**DESCRIPTION OF THE TASK:** If a line in the records below contains "ratio", copy that line.

(Saved data entries)
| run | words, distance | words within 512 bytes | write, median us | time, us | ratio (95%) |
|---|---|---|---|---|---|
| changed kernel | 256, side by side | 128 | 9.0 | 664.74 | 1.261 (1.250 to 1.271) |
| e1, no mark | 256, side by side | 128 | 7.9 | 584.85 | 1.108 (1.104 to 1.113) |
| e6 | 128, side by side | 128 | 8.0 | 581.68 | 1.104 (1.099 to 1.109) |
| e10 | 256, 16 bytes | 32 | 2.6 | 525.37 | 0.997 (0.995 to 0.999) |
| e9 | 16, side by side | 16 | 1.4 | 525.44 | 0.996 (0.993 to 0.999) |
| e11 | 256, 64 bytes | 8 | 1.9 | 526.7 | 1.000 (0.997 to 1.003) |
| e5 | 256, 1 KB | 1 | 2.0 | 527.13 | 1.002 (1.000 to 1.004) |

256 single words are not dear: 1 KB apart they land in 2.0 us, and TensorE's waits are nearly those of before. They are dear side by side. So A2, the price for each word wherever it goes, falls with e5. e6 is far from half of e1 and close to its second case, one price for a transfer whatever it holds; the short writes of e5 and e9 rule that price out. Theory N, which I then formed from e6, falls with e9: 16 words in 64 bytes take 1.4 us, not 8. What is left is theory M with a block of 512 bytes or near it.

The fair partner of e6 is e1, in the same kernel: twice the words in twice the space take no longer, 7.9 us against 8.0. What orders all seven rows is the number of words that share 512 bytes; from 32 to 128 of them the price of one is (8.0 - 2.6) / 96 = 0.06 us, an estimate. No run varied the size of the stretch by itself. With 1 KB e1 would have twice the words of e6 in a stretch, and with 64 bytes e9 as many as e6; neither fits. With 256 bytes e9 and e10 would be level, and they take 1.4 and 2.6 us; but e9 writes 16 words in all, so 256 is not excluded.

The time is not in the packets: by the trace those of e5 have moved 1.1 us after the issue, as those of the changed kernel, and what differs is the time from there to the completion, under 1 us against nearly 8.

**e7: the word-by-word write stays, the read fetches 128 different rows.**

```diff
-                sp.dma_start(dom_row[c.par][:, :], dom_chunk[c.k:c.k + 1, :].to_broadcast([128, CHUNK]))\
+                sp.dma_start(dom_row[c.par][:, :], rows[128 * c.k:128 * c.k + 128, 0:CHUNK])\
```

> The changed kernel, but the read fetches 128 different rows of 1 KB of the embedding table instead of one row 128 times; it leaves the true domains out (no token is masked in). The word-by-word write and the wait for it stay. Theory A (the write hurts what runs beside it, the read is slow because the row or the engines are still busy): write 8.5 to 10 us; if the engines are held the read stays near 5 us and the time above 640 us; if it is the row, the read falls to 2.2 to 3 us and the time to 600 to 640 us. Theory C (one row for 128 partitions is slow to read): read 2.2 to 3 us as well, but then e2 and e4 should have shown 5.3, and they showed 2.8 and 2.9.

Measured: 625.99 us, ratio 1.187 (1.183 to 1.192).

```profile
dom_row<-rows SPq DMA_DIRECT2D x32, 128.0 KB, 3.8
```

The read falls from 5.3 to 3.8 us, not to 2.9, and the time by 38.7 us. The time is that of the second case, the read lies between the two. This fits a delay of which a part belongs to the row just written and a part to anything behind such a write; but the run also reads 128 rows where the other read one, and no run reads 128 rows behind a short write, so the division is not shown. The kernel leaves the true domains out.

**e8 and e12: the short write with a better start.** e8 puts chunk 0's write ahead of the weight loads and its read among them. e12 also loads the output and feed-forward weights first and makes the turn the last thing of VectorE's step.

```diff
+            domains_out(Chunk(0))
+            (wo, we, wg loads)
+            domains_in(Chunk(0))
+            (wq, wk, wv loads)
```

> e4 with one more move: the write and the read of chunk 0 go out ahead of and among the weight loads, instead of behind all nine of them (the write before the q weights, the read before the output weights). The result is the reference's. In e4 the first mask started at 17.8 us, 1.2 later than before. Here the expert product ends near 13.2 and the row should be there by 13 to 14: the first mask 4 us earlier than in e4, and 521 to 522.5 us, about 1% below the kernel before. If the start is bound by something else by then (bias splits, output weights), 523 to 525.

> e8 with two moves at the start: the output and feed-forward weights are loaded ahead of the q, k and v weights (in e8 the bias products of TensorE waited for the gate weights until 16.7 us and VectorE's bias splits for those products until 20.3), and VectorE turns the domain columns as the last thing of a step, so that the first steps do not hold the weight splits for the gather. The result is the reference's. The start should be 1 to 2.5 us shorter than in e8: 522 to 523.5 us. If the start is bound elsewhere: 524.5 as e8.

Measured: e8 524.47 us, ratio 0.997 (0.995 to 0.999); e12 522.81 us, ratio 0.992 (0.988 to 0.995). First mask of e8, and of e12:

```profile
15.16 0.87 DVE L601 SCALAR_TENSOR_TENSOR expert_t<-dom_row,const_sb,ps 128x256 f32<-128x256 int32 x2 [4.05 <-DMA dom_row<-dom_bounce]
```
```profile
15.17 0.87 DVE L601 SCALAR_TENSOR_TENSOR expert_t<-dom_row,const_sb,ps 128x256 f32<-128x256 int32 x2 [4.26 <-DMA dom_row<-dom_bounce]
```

**SOLUTION TO THE EXERCISE:**
| run | words, distance | words within 512 bytes | write, median us | time, us | ratio (95%) |
Measured: 625.99 us, ratio 1.187 (1.183 to 1.192).
Measured: e8 524.47 us, ratio 0.997 (0.995 to 0.999); e12 522.81 us, ratio 0.992 (0.988 to 0.995). First mask of e8, and of e12:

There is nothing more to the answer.